Boolean layer cakes. Proceedings ORDAL '96

Abstract

A Boolean layer cake is an ordered set obtained from a Boolean lattice 2 n by selecting any number of complete level sets from 2 n and endowing their set union with the order inherited from 2 n . The first Boolean layer cake considered in the literature seems to be the set of all atoms and of all coatoms of 2 n in Dushnik and Miller (1941, Amer. J. Math. 63, 600–610) — what is known today as the standard example of an n-dimensional ordered set. Our intention is 1. (i) to survey the more recent literature on Boolean layer cakes and 2. (ii) to consider some properties of those among them which happen to be lattices (a point of view which seems to be new in this context). As for (i), the dominating part of the work done is about ordered sets consisting of just two layers from 2 n , and within that part, the major theme is their dimension. If n is odd, the two middle levels of 2 n have the same size, and an (open) conjecture now attributed to Havel states that the covering graph of such an ordered sets always admits a Hamiltonian path.

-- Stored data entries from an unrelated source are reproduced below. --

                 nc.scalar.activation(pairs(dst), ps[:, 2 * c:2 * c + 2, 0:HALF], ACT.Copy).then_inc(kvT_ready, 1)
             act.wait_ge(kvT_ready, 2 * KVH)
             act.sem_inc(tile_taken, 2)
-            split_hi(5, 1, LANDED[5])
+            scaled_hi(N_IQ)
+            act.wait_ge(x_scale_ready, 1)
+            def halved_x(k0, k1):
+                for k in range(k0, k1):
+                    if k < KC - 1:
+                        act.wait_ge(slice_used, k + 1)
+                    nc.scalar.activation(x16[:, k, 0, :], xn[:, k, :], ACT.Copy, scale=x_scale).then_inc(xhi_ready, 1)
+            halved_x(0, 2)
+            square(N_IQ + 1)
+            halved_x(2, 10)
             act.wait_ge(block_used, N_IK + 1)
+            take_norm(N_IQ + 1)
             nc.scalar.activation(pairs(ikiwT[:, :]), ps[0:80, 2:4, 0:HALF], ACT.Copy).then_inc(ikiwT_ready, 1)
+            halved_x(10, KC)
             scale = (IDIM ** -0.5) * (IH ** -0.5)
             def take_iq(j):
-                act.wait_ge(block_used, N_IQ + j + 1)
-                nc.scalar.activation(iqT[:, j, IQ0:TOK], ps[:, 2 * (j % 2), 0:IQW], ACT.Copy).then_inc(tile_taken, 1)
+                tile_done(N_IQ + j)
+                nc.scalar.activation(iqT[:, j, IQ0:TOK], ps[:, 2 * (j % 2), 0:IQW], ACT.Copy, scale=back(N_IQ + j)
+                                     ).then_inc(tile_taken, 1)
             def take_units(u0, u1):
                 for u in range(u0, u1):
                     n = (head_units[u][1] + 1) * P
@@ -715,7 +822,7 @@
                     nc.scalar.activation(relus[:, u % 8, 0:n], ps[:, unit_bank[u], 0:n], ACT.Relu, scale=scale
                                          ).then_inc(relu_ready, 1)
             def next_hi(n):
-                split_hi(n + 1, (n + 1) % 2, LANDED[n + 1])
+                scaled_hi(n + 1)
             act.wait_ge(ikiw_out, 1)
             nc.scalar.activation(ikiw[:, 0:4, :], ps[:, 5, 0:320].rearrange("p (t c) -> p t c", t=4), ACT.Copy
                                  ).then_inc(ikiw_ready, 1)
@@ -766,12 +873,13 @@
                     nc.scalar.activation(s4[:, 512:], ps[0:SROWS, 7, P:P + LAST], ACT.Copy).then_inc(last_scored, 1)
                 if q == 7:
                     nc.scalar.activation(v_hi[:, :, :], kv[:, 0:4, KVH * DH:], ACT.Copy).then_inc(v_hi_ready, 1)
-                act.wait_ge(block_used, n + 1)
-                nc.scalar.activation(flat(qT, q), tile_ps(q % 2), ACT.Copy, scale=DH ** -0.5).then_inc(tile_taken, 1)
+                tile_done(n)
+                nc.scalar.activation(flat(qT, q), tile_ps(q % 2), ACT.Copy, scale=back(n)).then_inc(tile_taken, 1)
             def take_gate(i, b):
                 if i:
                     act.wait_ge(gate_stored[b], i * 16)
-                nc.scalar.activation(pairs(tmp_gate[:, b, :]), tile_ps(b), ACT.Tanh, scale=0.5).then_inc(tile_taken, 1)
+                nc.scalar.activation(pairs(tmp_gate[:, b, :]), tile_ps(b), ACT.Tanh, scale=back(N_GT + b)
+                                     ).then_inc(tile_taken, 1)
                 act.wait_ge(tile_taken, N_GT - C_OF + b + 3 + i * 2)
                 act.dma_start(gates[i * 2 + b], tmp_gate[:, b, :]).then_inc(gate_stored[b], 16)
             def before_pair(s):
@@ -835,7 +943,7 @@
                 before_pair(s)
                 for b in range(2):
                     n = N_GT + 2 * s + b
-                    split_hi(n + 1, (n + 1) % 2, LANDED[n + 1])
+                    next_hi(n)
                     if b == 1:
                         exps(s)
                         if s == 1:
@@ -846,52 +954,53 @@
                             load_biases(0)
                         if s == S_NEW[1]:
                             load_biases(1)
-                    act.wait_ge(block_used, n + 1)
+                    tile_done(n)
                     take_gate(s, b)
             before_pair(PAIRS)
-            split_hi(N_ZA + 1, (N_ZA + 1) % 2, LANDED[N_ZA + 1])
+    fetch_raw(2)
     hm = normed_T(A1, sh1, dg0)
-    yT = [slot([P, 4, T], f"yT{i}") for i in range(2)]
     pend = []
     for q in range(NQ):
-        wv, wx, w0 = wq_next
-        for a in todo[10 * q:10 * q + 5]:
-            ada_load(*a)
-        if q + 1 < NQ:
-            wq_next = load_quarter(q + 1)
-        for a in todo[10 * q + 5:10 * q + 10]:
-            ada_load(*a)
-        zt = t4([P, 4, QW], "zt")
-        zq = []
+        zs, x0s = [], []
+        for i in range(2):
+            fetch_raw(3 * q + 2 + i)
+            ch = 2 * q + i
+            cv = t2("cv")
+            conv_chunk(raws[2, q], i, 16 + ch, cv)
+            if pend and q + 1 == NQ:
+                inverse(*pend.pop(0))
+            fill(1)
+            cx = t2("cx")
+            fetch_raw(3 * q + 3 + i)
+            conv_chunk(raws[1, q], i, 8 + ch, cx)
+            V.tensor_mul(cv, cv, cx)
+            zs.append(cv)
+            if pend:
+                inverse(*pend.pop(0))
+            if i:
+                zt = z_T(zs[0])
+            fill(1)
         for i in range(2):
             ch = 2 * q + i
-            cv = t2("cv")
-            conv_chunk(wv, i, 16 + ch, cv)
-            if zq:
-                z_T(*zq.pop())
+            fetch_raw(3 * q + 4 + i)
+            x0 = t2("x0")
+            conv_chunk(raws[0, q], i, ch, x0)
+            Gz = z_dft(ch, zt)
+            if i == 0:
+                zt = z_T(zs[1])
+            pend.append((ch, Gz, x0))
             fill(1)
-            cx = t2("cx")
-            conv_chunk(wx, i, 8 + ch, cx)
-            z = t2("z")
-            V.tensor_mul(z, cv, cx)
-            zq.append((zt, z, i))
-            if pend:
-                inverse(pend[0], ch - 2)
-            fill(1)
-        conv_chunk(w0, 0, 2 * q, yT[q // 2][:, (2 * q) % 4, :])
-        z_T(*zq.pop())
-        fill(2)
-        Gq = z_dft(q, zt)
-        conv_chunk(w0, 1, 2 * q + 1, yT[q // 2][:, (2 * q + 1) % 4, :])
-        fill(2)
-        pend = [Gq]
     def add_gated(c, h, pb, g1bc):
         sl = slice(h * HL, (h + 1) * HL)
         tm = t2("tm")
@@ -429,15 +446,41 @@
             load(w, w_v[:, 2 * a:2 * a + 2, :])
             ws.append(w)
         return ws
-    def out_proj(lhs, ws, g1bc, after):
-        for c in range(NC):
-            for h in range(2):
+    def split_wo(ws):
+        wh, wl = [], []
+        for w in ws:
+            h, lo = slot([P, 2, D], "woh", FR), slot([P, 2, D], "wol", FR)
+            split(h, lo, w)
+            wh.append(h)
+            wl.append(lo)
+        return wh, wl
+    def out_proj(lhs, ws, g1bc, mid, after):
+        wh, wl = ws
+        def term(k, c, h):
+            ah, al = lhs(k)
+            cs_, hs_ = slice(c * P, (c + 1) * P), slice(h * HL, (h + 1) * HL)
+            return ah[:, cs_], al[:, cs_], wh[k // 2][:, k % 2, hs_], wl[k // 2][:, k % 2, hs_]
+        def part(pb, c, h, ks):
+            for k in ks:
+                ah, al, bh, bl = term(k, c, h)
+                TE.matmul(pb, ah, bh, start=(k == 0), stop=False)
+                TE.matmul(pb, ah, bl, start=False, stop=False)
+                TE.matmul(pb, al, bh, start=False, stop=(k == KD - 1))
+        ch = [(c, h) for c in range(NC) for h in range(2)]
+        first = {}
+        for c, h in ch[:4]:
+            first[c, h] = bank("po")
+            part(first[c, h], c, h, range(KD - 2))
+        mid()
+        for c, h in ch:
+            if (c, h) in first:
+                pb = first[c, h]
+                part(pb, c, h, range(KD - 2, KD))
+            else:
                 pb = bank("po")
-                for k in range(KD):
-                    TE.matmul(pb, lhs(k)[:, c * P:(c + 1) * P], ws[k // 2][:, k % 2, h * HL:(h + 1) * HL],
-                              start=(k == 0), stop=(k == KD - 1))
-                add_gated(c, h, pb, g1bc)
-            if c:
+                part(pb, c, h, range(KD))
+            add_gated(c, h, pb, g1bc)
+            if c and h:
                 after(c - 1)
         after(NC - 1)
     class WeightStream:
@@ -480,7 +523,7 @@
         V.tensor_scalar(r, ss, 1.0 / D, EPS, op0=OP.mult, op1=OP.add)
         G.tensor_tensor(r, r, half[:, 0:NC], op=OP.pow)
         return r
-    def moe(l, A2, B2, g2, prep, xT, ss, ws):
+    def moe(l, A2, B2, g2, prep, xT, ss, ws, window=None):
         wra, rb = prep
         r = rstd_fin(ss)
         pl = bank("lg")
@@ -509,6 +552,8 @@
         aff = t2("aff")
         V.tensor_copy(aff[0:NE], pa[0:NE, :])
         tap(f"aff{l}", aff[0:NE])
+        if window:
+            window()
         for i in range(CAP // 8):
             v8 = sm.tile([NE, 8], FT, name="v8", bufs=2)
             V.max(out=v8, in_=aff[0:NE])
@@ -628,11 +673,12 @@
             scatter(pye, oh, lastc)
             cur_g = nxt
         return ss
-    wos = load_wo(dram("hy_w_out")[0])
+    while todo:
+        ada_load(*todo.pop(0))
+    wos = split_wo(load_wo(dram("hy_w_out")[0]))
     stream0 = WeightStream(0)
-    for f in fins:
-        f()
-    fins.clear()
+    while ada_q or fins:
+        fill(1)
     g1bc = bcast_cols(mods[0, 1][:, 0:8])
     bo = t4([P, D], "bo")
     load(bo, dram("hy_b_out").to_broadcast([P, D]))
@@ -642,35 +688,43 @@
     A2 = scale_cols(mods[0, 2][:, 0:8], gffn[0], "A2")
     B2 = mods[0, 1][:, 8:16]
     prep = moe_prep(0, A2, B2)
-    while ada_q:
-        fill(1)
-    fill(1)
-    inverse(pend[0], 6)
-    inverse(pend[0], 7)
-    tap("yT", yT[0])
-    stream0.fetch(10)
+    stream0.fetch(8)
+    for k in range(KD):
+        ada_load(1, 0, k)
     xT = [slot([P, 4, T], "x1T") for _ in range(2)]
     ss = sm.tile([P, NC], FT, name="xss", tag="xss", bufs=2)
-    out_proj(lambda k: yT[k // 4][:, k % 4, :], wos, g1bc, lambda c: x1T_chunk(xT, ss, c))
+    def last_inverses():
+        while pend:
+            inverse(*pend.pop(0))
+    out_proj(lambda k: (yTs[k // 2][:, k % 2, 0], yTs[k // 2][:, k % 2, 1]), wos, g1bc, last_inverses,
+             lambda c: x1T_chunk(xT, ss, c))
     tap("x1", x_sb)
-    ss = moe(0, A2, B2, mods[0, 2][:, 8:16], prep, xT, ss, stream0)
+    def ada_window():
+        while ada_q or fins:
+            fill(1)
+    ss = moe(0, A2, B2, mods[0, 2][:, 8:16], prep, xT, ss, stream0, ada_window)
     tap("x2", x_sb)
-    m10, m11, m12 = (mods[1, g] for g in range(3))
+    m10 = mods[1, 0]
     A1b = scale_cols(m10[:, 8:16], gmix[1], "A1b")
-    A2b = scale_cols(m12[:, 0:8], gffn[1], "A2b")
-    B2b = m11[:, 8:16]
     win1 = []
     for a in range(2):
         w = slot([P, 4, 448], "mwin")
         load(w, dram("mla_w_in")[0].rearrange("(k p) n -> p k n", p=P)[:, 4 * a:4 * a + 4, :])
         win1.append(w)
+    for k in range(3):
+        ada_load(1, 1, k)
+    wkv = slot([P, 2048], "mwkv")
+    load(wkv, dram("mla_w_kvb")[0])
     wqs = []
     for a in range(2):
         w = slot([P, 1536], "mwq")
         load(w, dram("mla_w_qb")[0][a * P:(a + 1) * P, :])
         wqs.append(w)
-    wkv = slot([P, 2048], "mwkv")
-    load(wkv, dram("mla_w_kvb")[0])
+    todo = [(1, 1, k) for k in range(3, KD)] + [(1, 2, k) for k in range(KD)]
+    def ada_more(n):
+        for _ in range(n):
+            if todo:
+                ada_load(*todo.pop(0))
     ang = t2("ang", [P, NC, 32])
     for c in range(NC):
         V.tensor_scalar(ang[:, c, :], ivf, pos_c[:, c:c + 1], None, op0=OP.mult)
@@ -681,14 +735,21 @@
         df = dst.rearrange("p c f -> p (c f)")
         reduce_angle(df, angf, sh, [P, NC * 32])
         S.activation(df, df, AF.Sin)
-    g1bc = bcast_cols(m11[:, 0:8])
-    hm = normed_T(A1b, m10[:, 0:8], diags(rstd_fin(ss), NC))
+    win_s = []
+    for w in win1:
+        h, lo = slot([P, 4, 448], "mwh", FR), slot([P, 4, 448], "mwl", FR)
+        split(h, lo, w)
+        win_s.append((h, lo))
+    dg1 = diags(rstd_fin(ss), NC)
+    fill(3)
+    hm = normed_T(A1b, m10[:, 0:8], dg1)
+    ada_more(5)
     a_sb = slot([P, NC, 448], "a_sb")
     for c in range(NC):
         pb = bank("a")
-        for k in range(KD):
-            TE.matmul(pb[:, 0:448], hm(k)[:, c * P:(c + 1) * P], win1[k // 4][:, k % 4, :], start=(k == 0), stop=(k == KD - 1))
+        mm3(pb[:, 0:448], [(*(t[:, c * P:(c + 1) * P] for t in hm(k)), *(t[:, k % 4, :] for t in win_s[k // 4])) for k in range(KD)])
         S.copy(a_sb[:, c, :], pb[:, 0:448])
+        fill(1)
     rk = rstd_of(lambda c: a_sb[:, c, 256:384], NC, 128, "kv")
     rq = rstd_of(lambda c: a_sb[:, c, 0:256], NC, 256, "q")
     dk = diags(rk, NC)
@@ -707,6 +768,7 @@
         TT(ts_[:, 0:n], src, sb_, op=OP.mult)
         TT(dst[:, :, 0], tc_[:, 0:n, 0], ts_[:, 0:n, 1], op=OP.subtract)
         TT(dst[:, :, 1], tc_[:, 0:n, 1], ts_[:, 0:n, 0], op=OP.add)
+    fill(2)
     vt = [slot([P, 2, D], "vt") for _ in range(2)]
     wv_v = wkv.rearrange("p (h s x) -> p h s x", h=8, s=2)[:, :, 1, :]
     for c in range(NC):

Another question is which ordered sets allow an embedding into 2 n or into a 2-layer cake. We also consider the number of isotone self-maps and of order automorphisms of Boolean layer cakes. Further, jump numbers of general layer cakes have been determined. As for (ii), a Boolean layer cake is a lattice iff it consists of consecutive nontrivial levels of 2 n plus top and bottom. Concentrating on the case of 2-layer cakes with levels 2 and 3, we show that these lattices have a large number of large (in a sense to be specified) sublattices. The enumeration and classification of such large sublattices sheds some light on the sublattice spectrum question and shows that there is no polynomial bound (in the size of the underlying lattice) for the number of maximal sublattices of an arbitrary lattice. Sizes of generating sets and computational aspects are also considered.